Those clinical commissioning groups face formidable challenges. They need to be authorised and established. They take office at a time when the NHS is attempting to cope with the £20 billion Nicholson challenge. They will face major reconfiguration challenges as the health service seeks to become more efficient in the use of its services. They also will come under great pressure to encourage integration across health and social care but will face also the almost conflicting pressure of increasing the marketisation of the NHS and coping with the bringing in of competition law to a much greater extent. Whatever one’s views about the changes to the National Health Service—I am one who does not take a particularly positive view, as the noble Earl will know—what is not in doubt is that clinical commissioning groups are at the heart of those changes and that the challenge that CCGs face, as we have come to know and love them, is formidable.

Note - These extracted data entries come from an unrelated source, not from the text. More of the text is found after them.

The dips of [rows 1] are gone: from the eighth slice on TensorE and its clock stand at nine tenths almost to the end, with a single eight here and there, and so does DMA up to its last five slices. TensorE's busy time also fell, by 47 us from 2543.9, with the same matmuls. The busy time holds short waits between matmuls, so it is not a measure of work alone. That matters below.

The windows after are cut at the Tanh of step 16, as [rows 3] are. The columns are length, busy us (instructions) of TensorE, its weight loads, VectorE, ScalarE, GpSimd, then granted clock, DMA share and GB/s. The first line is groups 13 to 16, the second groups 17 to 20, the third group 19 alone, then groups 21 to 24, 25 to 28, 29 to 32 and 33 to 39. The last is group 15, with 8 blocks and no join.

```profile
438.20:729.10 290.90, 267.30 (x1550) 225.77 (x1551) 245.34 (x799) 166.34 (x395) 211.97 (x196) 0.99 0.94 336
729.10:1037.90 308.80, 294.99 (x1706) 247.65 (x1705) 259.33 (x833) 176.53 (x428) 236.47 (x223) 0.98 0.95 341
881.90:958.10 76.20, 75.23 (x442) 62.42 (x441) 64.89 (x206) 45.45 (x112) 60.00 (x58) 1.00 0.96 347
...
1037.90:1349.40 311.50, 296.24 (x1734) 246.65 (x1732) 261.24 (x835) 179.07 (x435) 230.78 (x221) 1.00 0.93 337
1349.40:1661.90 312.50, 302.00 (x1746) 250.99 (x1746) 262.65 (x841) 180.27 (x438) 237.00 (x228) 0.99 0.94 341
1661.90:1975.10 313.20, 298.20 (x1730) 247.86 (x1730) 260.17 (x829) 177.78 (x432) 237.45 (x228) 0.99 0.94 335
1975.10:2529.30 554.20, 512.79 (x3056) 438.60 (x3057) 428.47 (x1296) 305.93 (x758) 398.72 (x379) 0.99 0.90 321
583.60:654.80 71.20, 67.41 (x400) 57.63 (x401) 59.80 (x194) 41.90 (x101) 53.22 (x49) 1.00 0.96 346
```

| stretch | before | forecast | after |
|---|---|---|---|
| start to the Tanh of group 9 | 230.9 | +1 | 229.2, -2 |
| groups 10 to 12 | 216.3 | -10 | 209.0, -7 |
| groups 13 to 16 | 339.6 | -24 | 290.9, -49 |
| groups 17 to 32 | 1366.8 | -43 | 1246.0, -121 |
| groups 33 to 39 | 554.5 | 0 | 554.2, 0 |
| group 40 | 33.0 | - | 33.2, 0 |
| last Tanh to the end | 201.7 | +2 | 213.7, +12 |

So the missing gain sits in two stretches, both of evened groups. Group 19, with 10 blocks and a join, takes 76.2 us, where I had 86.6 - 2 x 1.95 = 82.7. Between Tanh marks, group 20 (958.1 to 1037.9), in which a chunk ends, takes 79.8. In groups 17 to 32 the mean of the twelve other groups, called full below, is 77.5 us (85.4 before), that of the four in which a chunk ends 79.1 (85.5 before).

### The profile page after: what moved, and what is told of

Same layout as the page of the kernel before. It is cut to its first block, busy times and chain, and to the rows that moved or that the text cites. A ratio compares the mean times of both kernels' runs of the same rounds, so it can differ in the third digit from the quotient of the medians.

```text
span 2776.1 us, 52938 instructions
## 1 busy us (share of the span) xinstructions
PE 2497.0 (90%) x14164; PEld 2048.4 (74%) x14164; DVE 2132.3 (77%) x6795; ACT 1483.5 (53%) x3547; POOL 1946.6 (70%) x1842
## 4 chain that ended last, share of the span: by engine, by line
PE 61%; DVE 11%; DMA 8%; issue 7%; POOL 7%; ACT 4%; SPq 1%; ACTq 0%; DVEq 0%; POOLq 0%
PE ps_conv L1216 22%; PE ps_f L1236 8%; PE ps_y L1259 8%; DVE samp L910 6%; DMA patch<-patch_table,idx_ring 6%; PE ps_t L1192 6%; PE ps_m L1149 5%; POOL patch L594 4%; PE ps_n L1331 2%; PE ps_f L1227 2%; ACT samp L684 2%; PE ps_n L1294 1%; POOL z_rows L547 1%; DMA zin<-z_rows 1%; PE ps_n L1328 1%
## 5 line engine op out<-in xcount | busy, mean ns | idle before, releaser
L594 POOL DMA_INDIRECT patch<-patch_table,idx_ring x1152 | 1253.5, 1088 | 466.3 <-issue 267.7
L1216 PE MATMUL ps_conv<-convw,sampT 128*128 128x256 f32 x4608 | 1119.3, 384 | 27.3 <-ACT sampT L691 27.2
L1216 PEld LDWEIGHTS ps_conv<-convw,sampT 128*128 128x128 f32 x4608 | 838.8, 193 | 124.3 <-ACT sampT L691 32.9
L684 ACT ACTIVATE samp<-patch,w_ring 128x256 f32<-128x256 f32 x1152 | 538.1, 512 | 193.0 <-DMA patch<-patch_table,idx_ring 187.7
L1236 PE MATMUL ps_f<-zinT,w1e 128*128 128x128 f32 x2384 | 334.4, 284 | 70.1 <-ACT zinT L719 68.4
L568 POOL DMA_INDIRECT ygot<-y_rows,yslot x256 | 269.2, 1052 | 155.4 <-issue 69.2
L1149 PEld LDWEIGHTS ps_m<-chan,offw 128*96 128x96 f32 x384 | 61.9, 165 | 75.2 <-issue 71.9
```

These clinical commissioning groups are a curious body. They ostensibly are public bodies to be given £60 billion of public money. They also can be seen as a federation of primary care providers which are given huge financial and commissioning muscle and from which members of the primary care federation can gain considerably. Given that, and given the obvious potential conflict of interest that surrounds clinical commissioning groups, it is clear that they should have the strongest possible corporate governance and effective boards. The regulations before us are therefore of considerable importance.

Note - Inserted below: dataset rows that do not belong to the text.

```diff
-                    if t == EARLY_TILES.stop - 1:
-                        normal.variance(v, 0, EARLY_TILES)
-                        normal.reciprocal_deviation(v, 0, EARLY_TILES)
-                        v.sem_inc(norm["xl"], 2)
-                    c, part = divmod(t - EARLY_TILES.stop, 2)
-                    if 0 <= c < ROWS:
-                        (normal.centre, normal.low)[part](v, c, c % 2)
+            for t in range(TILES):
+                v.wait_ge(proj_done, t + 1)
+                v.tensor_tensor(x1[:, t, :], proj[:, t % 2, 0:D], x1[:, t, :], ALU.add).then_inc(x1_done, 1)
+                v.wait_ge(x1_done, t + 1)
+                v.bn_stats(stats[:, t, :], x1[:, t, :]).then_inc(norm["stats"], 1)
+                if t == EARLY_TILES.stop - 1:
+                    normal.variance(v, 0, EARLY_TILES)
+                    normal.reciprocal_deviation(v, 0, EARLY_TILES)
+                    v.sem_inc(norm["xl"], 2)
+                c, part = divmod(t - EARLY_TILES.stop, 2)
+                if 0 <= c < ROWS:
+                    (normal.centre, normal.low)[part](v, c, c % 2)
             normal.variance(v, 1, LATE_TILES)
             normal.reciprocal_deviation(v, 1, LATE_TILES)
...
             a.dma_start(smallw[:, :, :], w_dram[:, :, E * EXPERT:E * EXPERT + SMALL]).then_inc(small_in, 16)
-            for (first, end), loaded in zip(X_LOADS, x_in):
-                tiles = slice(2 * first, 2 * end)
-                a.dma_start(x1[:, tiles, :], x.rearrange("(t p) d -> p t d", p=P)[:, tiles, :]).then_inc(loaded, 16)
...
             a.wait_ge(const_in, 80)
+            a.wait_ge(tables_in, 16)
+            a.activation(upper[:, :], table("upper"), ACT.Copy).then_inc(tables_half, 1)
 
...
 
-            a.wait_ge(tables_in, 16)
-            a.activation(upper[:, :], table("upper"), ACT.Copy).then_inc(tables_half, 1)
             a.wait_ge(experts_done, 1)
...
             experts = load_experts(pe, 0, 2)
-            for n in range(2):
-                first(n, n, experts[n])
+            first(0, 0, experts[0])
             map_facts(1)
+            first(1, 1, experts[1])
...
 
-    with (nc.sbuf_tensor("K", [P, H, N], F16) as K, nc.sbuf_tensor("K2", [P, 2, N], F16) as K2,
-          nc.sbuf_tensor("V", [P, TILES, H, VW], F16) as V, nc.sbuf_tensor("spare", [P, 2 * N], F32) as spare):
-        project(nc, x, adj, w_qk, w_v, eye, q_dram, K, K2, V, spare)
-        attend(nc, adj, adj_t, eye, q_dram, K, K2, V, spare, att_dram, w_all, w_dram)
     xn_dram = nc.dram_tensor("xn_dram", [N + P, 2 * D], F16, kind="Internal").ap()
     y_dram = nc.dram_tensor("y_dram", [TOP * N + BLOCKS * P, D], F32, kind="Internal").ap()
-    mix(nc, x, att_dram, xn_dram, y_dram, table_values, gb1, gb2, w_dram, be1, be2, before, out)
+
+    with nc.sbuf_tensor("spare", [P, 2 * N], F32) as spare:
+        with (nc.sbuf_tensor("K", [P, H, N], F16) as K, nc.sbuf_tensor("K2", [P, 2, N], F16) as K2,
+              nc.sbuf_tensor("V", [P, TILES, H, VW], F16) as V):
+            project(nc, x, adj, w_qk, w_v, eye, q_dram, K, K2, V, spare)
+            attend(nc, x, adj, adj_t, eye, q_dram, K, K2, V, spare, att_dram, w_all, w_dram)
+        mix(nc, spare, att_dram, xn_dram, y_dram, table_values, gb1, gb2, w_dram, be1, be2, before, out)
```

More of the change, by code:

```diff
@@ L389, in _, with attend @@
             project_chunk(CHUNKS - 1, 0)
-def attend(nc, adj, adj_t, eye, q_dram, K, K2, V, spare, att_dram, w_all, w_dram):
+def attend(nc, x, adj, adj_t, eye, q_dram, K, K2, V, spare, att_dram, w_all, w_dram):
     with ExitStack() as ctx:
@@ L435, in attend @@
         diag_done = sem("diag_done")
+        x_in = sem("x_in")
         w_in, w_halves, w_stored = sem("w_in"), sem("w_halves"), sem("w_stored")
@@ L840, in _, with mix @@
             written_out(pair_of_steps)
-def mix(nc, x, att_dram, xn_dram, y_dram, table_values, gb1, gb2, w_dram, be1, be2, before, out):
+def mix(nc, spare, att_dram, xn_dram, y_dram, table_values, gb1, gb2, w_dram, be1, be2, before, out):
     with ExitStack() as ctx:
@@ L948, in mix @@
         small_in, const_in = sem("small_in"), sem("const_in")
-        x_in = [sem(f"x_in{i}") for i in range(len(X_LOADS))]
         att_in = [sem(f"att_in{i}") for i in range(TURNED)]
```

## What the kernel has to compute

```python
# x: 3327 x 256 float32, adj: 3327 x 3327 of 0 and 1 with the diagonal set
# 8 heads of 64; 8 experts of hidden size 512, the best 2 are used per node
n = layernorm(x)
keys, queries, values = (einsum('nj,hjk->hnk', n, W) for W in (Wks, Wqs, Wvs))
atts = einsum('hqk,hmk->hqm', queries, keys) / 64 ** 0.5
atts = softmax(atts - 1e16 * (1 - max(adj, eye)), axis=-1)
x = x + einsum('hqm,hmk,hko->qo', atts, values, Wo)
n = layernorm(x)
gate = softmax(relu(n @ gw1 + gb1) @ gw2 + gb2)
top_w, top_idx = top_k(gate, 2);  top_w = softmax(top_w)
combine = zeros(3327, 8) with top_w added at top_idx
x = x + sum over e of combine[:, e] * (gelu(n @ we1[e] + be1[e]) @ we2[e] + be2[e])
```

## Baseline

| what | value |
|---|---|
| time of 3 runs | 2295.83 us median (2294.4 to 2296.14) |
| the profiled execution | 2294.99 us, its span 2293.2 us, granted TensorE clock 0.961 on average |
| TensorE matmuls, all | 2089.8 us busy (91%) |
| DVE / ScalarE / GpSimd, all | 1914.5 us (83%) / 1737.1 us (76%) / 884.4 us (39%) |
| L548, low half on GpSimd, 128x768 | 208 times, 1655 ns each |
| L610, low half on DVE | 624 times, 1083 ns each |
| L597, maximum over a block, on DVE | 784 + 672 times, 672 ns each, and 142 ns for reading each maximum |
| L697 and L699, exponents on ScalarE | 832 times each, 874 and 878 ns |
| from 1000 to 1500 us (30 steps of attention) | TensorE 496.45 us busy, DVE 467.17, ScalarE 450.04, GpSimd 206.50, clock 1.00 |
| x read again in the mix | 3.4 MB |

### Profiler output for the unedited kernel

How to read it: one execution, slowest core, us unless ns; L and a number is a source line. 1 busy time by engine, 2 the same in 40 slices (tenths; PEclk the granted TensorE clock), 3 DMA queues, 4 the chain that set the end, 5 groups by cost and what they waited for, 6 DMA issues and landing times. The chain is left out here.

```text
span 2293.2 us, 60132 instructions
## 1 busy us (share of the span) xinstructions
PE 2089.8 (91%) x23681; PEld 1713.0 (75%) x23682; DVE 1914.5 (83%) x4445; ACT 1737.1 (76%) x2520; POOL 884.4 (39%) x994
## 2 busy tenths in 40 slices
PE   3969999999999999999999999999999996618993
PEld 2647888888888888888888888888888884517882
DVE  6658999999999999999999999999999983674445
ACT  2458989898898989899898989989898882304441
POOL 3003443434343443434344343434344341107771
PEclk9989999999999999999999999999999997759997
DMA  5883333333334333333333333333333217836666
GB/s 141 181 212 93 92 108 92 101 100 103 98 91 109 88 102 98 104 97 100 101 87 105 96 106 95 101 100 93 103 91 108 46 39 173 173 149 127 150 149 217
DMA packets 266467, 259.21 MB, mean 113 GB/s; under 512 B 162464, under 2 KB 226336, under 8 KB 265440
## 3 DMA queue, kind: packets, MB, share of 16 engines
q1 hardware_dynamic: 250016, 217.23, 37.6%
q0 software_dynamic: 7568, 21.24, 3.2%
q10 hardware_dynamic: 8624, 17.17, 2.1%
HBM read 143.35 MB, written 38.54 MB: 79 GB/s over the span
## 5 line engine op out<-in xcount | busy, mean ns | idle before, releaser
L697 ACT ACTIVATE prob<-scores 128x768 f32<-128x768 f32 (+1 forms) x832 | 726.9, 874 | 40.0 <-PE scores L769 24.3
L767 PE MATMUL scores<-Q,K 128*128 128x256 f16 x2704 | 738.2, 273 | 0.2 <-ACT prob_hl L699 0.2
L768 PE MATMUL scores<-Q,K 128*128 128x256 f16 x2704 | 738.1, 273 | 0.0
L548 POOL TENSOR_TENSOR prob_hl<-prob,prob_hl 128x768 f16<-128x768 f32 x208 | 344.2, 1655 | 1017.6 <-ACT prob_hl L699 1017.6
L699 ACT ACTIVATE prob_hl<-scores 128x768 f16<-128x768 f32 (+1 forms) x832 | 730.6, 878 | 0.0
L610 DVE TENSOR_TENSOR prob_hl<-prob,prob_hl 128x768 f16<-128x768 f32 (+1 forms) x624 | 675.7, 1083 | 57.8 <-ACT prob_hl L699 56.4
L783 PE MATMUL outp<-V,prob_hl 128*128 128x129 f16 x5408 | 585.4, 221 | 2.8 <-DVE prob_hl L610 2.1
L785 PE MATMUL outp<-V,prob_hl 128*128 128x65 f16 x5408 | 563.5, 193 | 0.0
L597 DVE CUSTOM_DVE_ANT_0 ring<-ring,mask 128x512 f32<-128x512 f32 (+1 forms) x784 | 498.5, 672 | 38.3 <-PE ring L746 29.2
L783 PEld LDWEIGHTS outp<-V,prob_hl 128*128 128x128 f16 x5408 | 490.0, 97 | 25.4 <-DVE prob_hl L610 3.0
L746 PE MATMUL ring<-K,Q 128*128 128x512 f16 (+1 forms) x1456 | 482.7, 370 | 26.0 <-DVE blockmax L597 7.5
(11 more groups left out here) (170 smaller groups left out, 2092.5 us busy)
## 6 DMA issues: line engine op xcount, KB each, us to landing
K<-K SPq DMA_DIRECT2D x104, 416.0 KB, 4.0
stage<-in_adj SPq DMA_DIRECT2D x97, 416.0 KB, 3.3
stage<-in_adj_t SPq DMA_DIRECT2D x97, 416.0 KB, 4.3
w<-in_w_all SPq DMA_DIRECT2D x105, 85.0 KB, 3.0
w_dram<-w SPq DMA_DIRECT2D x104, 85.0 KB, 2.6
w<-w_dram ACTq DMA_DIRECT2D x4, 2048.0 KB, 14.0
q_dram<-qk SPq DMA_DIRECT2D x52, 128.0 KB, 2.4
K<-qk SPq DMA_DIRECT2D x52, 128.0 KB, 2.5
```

As the Explanatory Memorandum points out, the regulations set out,

“requirements on CCGs in terms of their establishment and governance”,

requirements in relation to the make-up of the board and requirements in relation to,

“the initial procedure for establishing CCGs and any changes to CCG membership and geographic area thereafter”.

The statutory instrument sets out that membership must include a registered nurse, a secondary care specialist and two lay people.

As I said during our endless debates on the Health and Social Care Bill, I find the very limited lay representation to be very disappointing. It is surely contrary to all good practice in public body appointments that lay people are in such a minority on public bodies to which so much resource has been expended. I doubt that it would pass the Nolan test. I well recall the failures that we have seen in boards over the past two or three decades where it has become clear that the non-executives have failed to discharge their challenge duty. After all, that surely is one of the main lessons of mid-Staffordshire. To have only two lay people who could represent the public interest on those boards seems to me to be a vital error.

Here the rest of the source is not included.